Monitoring upload tasks
After uploading a document, use paperless.tasks to check the status:
task_id = await paperless.documents.save(draft)
import asyncio
for _ in range(30):
await asyncio.sleep(2)
task = await paperless.tasks(task_id)
if task.status in ("SUCCESS", "FAILURE"):
break
print(task.status, task.result)
Checking if a document is deleted
The is_deleted property returns True when the document is currently in the trash:
doc = await paperless.documents(42)
print(doc.is_deleted) # False for active documents
# Documents returned from paperless.trash also have this set
async for doc in paperless.trash:
print(doc.id, doc.is_deleted, doc.deleted_at)

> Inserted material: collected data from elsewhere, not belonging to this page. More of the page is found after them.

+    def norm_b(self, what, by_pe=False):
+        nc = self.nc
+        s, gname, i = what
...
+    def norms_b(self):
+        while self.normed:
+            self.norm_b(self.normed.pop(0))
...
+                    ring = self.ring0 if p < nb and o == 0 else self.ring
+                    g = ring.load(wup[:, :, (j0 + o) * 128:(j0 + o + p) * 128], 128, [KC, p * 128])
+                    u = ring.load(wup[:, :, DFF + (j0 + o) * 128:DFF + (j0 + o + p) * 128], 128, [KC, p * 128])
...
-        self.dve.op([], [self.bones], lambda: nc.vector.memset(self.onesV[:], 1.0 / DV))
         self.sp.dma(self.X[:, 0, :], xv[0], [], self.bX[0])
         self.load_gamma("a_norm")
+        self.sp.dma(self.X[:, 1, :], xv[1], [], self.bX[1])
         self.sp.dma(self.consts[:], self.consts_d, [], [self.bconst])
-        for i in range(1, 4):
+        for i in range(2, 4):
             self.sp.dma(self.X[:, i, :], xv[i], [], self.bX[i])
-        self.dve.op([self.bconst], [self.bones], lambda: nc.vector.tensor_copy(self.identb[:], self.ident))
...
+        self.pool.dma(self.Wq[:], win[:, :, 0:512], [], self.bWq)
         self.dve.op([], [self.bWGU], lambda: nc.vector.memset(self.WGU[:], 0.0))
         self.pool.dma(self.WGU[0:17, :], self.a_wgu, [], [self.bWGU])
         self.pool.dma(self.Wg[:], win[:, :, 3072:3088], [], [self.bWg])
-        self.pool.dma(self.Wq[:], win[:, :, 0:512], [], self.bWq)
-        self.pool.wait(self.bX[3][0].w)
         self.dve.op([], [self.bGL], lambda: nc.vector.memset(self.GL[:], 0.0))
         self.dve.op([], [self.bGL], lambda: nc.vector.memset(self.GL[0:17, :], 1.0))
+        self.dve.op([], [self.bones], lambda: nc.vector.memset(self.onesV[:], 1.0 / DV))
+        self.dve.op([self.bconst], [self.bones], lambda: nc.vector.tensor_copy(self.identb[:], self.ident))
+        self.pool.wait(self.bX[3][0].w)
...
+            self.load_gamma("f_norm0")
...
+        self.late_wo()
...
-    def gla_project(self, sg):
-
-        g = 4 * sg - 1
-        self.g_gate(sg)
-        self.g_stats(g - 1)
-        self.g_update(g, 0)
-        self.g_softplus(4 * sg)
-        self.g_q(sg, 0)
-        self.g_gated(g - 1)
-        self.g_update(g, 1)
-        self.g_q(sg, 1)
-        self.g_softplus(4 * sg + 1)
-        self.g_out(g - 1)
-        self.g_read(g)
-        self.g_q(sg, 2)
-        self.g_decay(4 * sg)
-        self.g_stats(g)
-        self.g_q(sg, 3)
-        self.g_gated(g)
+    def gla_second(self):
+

Sending documents by e-mail
You can send one or more documents as attachments to one or more e-mail addresses:
await paperless.documents.email(
[23, 42],
addresses="alice@example.com, bob@example.com",
subject="Your requested documents",
message="Please find the documents attached.",
)
A single document can also be passed as an integer:
await paperless.documents.email(
42,
addresses="alice@example.com",
subject="Invoice",
message="See attachment.",
use_archive_version=False, # send original instead of archived version
)
| Parameter | Default | Description |
|---|---|---|
documents |
- | Document ID(s) to send |
addresses |
- | Comma-separated recipient e-mail addresses |
subject |
- | E-mail subject |
message |
- | E-mail body text |
use_archive_version |
True |
Send archived version; False for original |
Raises SendEmailError if the Paperless server rejects the request.
Audit history
Every change to a document is recorded as an audit-log entry. Use document.history() or the service directly to retrieve the full history of a document.
# Via a fetched document (document pk is bound automatically)
doc = await paperless.documents(42)
entries = await doc.history()
for entry in entries:
print(entry.timestamp, entry.action, entry.actor.username if entry.actor else "-")
print(entry.changes) # dict of changed fields
# Via the service, passing the document pk explicitly
entries = await paperless.documents.history(42)
Bulk editing
paperless.documents.bulk_edit lets you apply operations to many documents at once in a single API call.
Metadata
await paperless.documents.bulk_edit.set_correspondent([1, 2, 3], 5)
await paperless.documents.bulk_edit.set_document_type([1, 2], 3)
await paperless.documents.bulk_edit.set_storage_path([1, 2], 4)
# clear correspondent
await paperless.documents.bulk_edit.set_correspondent([1, 2, 3], None)
Tags
await paperless.documents.bulk_edit.add_tag([1, 2, 3], 7)
await paperless.documents.bulk_edit.remove_tag([1, 2, 3], 7)
# Add and remove in one call
await paperless.documents.bulk_edit.modify_tags(
[1, 2, 3],
add_tags=[5, 6],
remove_tags=[2],
)
Custom fields
await paperless.documents.bulk_edit.modify_custom_fields(
[1, 2],
add_custom_fields={3: "open"}, # {pk: value} or list of PKs
remove_custom_fields=[4],
)
Permissions
from pypaperless.models.types import Permissions
await paperless.documents.bulk_edit.set_permissions(
[1, 2, 3],
owner=1,
permissions=Permissions(view_users=[2, 3], change_users=[1]),
merge=False, # True merges with existing instead of replacing
)
Document operations
# Move to trash
await paperless.documents.bulk_edit.delete([10, 11, 12])
# Re-run OCR
await paperless.documents.bulk_edit.reprocess([1, 2, 3])
# Rotate pages
await paperless.documents.bulk_edit.rotate([1, 2], 90)
# Merge into a new single document
await paperless.documents.bulk_edit.merge(
[10, 11, 12],
metadata_document_id=10, # whose metadata to use for the result
delete_originals=True, # move source documents to trash after merging
)
All bulk edit operations raise BulkEditError (a ResponseError subclass) when the API returns a non-OK result.